Botswana Unexpectedly Reverses Course on Ivory Trade
The southern African nation now supports protection for the animals instead of limited sales of ivory
In 1989 the Convention on International Trade in Endangered Species of Wild Flora and Fauna (CITES) ruled international trade in ivory illegal. But not everyone was happy with the decision. In particular, the nations of southern Africa including Namibia, Zimbabwe, and Botswana, which currently hosts the largest population of African elephants in the world, have pushed to allow a “sustainable” trade in ivory to help the economies of those impoverished countries.
So it was a big surprise at the CITES wildlife conference currently taking place in Johannesburg that Botswana announced a complete change of heart on the ivory trade and the status of its 130,000 elephants. “There is a clear and growing global consensus that the ivory trade needs to be stopped if elephants are to be conserved effectively,” Tshekedi Khama, Botswana’s Minister of Environment, Wildlife and Tourism told the assembly, reports Adam Cruise at National Geographic. “We now support a total and permanent ban on the ivory trade, everywhere,” he writes in an article for Medium.
Khama argues that elephants are an integral part of his nation’s tourism industry which employs 10 percent of Botswana and brings in a significant amount of foreign currency. The alarming rise in poaching in the last decade—which has slashed elephant numbers by 30 to 50 percent in southern and eastern Africa—is not sustainable. Attempts to create a sustainable market for ivory, he says, have simply whetted the world’s appetite for ivory, increasing poaching. “Put simply, a threat to elephants anywhere is a threat to elephants everywhere,” he writes.
In particular, he points to programs in 1999 that allowed sales of ivory stockpiles to Japan and 2008 that allowed sales to China and Japan from southern Africa. A recent study from The National Bureau of Economic Research indicates that those sales simply whetted the appetite for ivory and jump started demand, leading to large increases in poaching.

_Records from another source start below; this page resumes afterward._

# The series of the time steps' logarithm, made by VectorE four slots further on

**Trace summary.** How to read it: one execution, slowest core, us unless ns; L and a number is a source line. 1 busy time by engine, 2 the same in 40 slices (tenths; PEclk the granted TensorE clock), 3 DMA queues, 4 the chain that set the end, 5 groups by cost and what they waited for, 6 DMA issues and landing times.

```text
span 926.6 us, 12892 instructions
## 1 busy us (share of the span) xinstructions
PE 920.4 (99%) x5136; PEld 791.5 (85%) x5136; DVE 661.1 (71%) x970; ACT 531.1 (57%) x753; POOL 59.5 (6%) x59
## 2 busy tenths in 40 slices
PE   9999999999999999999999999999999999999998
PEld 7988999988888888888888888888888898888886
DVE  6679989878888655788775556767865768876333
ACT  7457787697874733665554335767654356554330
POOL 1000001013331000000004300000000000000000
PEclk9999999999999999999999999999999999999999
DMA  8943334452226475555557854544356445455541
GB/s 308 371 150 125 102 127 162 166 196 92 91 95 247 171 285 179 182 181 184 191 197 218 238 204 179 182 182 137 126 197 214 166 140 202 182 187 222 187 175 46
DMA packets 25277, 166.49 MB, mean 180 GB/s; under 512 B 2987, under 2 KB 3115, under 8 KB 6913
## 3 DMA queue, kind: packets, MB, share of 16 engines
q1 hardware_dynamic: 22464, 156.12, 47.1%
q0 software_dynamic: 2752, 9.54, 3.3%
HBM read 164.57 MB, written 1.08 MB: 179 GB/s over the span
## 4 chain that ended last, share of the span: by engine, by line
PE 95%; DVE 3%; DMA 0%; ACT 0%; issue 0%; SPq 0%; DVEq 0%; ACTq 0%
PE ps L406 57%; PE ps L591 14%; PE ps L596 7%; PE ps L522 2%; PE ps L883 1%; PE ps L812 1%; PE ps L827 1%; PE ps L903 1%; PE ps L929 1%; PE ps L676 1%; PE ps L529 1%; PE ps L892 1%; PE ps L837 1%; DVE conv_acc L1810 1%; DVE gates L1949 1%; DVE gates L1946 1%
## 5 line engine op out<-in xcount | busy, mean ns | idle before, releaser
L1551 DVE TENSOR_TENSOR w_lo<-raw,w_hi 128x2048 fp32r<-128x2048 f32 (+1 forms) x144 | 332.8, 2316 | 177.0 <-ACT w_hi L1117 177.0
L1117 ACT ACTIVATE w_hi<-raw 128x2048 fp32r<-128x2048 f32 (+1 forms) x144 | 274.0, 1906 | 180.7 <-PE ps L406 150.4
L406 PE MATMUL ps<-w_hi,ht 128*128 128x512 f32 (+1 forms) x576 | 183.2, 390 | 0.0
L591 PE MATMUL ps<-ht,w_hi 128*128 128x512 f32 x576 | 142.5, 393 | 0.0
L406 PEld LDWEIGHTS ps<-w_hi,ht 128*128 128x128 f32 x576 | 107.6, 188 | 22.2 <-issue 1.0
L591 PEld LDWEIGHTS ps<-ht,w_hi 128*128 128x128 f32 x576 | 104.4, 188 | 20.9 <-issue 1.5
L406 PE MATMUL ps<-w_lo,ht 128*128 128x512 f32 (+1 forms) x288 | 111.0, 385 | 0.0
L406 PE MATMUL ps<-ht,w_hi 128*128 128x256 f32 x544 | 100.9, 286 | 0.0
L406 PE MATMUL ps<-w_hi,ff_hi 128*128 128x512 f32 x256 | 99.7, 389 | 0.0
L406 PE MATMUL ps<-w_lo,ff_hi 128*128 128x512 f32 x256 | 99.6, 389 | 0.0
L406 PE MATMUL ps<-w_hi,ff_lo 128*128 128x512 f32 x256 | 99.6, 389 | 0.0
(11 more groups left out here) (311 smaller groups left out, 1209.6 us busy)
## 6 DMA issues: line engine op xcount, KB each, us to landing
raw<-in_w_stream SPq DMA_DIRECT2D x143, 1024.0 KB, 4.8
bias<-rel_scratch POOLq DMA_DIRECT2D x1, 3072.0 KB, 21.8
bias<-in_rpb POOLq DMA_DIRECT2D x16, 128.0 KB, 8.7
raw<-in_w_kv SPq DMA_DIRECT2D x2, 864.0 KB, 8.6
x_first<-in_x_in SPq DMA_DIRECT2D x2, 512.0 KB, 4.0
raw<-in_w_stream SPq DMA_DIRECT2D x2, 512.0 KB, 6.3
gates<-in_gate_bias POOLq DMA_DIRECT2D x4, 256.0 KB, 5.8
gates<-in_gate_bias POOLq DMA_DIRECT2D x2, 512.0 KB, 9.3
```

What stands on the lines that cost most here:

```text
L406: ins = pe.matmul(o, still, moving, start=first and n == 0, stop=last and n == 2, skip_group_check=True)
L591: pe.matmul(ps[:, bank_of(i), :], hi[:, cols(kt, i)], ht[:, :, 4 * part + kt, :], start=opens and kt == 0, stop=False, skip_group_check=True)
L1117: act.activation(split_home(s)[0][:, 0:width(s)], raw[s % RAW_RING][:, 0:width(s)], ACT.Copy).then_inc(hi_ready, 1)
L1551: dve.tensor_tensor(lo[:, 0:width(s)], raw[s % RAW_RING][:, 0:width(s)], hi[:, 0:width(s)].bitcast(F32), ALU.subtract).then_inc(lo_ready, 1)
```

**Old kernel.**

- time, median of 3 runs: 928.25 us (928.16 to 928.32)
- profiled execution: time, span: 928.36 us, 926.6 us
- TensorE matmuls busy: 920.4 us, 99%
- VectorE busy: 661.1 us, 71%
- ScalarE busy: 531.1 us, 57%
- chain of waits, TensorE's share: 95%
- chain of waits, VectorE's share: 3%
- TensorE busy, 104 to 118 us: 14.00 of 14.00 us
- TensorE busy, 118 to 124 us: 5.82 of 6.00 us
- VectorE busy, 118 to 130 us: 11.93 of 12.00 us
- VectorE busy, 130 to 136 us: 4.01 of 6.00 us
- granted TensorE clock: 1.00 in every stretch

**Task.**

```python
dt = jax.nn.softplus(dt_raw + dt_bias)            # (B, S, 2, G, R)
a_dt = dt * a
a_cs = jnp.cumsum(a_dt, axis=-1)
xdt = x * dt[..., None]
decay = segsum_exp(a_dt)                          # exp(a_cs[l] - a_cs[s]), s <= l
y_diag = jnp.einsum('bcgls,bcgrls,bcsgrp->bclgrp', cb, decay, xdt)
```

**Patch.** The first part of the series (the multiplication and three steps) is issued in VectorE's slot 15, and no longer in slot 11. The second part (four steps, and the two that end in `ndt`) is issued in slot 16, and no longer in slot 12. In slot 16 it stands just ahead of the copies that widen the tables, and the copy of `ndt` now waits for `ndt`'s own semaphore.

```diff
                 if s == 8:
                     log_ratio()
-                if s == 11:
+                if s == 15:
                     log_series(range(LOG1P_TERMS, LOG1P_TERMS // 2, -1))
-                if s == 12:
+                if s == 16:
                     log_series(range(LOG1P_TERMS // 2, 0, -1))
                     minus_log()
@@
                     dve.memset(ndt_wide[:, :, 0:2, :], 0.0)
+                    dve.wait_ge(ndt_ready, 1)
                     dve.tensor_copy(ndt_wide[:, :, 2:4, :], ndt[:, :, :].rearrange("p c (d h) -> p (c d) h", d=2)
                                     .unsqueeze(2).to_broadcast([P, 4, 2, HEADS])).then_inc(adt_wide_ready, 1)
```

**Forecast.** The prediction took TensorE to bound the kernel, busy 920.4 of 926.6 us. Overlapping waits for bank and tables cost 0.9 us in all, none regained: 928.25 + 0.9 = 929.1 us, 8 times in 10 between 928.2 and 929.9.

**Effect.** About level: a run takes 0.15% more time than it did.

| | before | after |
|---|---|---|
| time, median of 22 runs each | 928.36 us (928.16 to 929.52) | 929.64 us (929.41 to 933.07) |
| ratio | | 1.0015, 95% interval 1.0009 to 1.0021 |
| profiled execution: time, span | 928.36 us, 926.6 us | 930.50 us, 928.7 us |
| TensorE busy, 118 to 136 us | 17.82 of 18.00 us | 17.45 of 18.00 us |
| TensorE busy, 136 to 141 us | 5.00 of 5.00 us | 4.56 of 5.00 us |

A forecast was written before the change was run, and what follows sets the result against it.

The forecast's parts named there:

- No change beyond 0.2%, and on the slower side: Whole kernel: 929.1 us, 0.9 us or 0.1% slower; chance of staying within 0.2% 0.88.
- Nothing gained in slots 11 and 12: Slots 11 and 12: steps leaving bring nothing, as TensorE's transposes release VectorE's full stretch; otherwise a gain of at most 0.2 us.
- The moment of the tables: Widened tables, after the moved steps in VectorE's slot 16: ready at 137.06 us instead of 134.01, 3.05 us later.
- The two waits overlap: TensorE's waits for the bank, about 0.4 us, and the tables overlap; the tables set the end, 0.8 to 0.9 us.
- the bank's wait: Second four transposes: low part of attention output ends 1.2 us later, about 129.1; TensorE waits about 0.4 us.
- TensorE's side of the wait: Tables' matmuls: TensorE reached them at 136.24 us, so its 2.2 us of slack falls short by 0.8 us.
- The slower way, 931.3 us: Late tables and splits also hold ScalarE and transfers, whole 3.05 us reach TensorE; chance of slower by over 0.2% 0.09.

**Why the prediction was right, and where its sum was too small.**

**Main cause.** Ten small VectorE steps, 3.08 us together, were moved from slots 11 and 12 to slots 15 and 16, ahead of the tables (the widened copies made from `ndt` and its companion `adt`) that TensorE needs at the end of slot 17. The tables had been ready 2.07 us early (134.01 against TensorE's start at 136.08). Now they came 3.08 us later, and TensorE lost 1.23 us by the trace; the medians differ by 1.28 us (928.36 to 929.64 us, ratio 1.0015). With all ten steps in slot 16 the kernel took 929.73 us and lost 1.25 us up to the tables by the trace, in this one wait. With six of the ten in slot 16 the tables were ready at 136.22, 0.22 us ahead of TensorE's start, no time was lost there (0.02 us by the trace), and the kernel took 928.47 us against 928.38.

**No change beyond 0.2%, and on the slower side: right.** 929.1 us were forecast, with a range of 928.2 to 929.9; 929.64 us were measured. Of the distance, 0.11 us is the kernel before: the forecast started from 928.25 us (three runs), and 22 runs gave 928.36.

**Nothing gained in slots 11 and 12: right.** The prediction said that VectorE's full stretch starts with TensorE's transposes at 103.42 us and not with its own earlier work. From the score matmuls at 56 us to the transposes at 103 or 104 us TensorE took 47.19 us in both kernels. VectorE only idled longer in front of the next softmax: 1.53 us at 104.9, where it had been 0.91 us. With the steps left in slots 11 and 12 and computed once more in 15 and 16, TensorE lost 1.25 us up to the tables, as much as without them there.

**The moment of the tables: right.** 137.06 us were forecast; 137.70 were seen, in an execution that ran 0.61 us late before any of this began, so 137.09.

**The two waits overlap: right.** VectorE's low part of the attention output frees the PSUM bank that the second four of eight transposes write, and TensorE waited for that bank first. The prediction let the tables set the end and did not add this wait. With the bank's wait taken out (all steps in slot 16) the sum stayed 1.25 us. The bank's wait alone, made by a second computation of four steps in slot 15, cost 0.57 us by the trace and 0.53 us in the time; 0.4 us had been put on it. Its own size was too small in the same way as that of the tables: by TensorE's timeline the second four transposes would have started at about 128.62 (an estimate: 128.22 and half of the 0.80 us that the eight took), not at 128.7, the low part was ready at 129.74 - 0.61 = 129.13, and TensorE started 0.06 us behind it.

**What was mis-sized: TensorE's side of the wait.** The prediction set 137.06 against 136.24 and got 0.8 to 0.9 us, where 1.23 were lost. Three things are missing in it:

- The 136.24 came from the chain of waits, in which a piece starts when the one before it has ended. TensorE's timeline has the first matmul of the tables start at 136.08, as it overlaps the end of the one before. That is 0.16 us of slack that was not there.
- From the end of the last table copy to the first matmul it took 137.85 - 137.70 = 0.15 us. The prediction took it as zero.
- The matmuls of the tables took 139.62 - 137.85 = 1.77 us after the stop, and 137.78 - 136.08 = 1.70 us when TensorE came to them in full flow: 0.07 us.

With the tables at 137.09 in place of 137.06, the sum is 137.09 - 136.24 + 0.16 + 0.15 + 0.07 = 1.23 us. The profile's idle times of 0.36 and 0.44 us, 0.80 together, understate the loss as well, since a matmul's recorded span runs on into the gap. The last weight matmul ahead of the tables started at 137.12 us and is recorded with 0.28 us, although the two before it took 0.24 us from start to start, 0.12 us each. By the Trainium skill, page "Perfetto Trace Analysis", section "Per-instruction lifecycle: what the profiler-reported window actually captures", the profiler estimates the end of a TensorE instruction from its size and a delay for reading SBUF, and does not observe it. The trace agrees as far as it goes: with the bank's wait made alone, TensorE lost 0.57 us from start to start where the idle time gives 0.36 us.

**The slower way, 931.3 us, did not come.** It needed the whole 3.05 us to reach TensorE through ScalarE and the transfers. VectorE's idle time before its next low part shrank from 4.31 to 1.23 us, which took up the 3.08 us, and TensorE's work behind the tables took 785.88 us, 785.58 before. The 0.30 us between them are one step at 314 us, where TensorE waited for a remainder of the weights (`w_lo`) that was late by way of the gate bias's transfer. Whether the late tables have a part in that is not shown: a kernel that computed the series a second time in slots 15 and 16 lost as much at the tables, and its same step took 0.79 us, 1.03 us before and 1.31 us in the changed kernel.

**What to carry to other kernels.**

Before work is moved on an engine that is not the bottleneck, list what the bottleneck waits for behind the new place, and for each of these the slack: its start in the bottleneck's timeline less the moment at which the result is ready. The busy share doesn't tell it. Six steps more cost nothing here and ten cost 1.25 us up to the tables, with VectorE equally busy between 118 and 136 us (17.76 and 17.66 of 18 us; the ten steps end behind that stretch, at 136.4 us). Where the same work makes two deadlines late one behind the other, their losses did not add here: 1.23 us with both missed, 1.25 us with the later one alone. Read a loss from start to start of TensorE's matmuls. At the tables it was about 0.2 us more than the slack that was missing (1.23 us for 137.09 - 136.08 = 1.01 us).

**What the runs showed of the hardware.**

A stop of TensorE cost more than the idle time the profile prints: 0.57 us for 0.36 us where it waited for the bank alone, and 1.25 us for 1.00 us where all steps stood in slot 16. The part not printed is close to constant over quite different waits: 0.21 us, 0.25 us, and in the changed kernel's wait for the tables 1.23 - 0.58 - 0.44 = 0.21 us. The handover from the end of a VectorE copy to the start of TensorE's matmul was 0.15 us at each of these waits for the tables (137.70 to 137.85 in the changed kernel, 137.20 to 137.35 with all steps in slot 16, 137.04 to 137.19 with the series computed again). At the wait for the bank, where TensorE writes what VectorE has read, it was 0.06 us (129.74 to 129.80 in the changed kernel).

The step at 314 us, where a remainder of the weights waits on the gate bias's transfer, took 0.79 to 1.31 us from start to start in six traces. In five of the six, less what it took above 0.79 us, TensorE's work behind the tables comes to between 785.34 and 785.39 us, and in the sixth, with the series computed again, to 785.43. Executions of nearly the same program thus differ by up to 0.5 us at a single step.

Still, Namibia and Zimbabwe put forth a proposal at the CITES conference to allow some ivory sales. According to Rachel Bale at National Geographic, the nations argue that if local villagers see the elephants as an economically valuable commodity, they are more likely to protect them and create a sustainable herd.

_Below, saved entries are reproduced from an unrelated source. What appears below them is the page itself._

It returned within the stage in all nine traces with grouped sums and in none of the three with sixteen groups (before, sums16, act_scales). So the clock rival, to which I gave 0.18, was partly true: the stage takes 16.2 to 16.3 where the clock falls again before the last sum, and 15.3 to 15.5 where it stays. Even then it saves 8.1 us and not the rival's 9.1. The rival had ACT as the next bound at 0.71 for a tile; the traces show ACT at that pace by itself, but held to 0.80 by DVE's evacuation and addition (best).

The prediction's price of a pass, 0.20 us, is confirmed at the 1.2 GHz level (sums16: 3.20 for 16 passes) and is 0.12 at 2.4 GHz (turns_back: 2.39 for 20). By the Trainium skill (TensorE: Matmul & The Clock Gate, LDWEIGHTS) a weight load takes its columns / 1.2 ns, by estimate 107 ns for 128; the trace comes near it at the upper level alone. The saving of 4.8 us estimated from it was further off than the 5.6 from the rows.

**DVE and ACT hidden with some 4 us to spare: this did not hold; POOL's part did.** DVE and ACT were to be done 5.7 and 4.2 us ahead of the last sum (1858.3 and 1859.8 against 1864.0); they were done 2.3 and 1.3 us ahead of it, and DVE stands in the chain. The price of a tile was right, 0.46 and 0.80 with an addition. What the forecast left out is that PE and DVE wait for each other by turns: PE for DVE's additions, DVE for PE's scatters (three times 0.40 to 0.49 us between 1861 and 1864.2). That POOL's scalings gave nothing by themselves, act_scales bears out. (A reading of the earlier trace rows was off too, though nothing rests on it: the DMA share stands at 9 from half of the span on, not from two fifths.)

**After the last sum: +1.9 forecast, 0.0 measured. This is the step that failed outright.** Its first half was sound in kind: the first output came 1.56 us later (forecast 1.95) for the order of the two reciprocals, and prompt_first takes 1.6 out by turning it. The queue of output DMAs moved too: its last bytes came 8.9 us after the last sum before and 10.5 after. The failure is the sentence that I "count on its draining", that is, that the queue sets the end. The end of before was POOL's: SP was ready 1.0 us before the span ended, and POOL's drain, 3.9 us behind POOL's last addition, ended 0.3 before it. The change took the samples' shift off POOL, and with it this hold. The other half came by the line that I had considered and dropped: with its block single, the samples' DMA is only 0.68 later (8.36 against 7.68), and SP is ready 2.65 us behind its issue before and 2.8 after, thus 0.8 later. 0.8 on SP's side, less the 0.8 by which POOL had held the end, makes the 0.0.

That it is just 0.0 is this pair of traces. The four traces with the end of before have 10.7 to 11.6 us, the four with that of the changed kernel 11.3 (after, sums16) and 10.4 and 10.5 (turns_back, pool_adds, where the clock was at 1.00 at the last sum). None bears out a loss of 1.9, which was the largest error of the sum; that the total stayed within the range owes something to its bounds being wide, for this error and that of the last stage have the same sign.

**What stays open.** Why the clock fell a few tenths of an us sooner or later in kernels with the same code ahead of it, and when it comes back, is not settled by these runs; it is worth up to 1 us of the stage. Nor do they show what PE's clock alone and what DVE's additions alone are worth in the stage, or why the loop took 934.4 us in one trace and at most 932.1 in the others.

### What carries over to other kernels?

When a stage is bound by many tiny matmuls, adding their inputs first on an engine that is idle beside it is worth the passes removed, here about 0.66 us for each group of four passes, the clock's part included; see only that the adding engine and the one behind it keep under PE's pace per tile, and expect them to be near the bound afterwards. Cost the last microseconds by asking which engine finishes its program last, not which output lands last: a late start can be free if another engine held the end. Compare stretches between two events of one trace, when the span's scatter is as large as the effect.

But experts don't think it works that way. “African elephants are in steep decline across much of the continent due to poaching for their ivory, and opening up any legal trade in ivory would complicate efforts to conserve them,” Ginette Hemley, the head of the CITES delegation for WWF tells Ed Stoddard at Reuters. “It could offer criminal syndicates new avenues to launder poached ivory.”
That proposal was voted down as was a proposal by Swaziland to allow the sale of rhino horn. But, surprisingly, a proposal to add protections to elephants was also voted down. A proposal to add all elephants to CITES Appendix I, which would prohibit all commercial trade in elephant products and offer permanent protection was not passed. Neither the European Union nor the United States voted for the change, reports Bale. One reason is because Namibia and Zimbabwe have threatened to resume ivory sales illegally if stronger protections are passed.

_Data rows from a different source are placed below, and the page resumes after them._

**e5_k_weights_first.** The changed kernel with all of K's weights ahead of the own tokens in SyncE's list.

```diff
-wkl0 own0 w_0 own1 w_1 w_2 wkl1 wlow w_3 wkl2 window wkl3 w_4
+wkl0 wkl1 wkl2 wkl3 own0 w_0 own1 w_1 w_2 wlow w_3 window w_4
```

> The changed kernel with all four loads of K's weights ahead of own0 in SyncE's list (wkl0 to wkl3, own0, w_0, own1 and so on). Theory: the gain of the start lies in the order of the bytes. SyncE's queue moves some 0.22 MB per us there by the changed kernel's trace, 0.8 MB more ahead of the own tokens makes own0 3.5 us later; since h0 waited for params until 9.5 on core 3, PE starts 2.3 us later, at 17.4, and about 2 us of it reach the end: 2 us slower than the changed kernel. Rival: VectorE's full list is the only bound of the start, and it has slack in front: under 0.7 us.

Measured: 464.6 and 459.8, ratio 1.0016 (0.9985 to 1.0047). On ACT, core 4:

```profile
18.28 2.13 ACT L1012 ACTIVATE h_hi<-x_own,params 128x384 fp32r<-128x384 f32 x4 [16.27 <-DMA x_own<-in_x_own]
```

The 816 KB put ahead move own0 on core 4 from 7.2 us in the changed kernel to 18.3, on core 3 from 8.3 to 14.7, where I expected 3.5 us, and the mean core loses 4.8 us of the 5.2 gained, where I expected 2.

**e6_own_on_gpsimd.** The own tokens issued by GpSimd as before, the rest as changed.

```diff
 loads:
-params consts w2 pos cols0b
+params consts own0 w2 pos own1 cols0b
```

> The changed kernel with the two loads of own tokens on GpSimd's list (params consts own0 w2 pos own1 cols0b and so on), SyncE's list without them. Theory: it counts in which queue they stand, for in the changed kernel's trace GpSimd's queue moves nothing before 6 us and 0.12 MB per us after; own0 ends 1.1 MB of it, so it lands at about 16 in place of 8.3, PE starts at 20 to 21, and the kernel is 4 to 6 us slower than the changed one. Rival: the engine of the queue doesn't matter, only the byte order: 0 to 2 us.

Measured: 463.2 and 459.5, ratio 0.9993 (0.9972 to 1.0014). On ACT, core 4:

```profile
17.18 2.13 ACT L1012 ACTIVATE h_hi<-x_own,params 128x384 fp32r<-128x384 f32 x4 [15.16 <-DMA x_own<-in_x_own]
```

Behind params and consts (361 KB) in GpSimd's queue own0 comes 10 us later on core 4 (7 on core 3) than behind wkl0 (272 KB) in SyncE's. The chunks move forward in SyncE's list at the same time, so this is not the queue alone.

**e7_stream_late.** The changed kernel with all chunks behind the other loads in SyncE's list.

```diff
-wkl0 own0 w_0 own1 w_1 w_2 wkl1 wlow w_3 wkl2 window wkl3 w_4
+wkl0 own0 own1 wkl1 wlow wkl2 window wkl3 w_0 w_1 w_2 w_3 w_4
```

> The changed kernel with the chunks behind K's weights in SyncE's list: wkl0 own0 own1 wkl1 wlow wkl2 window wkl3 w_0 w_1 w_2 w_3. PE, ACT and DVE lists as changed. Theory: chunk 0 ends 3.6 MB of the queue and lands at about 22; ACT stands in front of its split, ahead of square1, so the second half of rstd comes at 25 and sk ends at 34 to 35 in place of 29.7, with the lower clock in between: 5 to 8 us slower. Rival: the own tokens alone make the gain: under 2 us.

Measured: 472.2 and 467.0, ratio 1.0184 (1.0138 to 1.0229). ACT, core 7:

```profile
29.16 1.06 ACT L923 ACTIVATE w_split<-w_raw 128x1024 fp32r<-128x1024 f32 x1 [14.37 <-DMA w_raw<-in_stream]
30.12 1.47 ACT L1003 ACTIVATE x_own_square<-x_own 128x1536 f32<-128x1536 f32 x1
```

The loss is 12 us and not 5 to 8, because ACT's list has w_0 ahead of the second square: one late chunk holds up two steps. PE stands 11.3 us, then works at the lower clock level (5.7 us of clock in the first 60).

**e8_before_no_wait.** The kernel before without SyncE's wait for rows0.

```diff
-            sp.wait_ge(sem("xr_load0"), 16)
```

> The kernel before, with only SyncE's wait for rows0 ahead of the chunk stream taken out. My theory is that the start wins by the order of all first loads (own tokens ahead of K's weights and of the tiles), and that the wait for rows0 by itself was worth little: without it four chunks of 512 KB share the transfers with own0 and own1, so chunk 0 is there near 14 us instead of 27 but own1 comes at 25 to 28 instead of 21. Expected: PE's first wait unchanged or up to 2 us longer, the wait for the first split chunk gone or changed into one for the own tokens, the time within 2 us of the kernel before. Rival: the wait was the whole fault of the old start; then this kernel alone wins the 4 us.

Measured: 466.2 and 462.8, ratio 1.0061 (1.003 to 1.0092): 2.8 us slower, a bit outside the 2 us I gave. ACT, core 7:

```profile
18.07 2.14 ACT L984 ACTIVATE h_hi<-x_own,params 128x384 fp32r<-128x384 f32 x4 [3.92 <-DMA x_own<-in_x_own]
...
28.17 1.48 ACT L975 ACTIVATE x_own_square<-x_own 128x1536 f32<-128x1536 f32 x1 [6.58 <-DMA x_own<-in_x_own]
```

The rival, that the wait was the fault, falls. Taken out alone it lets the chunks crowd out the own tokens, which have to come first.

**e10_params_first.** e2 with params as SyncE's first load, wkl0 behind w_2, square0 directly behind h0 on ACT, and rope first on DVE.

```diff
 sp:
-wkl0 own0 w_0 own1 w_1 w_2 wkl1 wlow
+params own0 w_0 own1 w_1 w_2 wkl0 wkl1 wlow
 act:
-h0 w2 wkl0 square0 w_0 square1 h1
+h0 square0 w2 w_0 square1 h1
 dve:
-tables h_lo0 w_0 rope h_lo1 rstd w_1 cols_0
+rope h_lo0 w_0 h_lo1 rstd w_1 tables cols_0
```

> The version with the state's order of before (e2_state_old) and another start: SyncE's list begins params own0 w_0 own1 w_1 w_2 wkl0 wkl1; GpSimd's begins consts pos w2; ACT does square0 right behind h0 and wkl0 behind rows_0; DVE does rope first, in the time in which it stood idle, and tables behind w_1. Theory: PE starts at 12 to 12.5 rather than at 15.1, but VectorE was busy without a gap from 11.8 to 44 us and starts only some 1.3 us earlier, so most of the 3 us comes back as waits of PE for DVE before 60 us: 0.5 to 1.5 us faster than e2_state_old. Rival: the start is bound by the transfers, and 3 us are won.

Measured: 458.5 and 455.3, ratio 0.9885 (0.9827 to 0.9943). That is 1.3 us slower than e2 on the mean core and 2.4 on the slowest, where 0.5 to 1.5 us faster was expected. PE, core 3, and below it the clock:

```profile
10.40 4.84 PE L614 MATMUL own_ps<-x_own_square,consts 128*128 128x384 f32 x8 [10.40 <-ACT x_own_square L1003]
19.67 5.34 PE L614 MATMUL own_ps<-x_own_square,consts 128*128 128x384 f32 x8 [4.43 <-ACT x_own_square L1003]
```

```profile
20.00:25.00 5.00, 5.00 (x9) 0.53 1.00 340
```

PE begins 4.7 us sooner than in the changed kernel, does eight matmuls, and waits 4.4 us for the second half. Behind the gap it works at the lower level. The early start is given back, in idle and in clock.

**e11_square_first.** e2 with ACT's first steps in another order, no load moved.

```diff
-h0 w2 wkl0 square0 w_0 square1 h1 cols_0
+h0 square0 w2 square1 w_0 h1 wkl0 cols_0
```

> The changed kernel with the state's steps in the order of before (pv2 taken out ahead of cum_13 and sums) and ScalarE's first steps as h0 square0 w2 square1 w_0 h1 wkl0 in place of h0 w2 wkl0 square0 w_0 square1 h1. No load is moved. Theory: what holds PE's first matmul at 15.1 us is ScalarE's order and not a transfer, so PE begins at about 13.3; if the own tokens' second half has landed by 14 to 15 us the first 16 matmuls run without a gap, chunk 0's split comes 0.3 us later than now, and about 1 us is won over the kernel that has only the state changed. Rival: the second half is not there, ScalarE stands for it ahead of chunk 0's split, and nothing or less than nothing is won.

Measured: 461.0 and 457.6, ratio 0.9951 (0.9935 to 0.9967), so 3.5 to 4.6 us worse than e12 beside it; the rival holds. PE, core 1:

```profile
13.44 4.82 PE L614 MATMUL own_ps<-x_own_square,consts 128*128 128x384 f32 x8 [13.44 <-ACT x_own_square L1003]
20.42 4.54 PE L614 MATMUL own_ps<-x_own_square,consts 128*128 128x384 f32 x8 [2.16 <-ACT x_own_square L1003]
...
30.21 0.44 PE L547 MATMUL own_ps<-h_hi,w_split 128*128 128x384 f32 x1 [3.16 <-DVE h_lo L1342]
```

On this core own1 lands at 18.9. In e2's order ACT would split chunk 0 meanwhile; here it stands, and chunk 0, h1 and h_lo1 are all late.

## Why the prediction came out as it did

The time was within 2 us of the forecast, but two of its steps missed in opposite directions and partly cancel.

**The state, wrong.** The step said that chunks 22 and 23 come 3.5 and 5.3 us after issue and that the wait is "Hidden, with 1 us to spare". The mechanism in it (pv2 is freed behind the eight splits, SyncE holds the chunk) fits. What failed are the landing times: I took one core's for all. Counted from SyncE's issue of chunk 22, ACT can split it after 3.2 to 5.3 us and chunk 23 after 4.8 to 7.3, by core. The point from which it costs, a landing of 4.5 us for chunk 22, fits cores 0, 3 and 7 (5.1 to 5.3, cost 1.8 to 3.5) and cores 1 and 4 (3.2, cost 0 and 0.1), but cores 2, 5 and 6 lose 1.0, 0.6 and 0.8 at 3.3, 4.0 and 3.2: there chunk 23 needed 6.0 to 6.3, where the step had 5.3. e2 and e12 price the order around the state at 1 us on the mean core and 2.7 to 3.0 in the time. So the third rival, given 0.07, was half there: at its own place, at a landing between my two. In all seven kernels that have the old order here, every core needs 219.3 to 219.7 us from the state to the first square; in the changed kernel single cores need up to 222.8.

“[The] United States voted no on this proposal because it opened up the potential that member nations would take a reservation and use a victory on Appendix I uplisting as a back door to resume trade,” the U.S. Fish and Wildlife Service says in a statement. “We are unalterably opposed to resumption of commercial trade, under any terms. Therefore because of the risk it represented, we felt compelled to oppose a proposal that we would otherwise support.”
There was other bad news. Bale reports that while China made an announcement last year that it intended to close its ivory markets and even backed a resolution to close all remaining global markets just a few days ago, the nation reversed course and advocated a limited legal market for ivory in the future.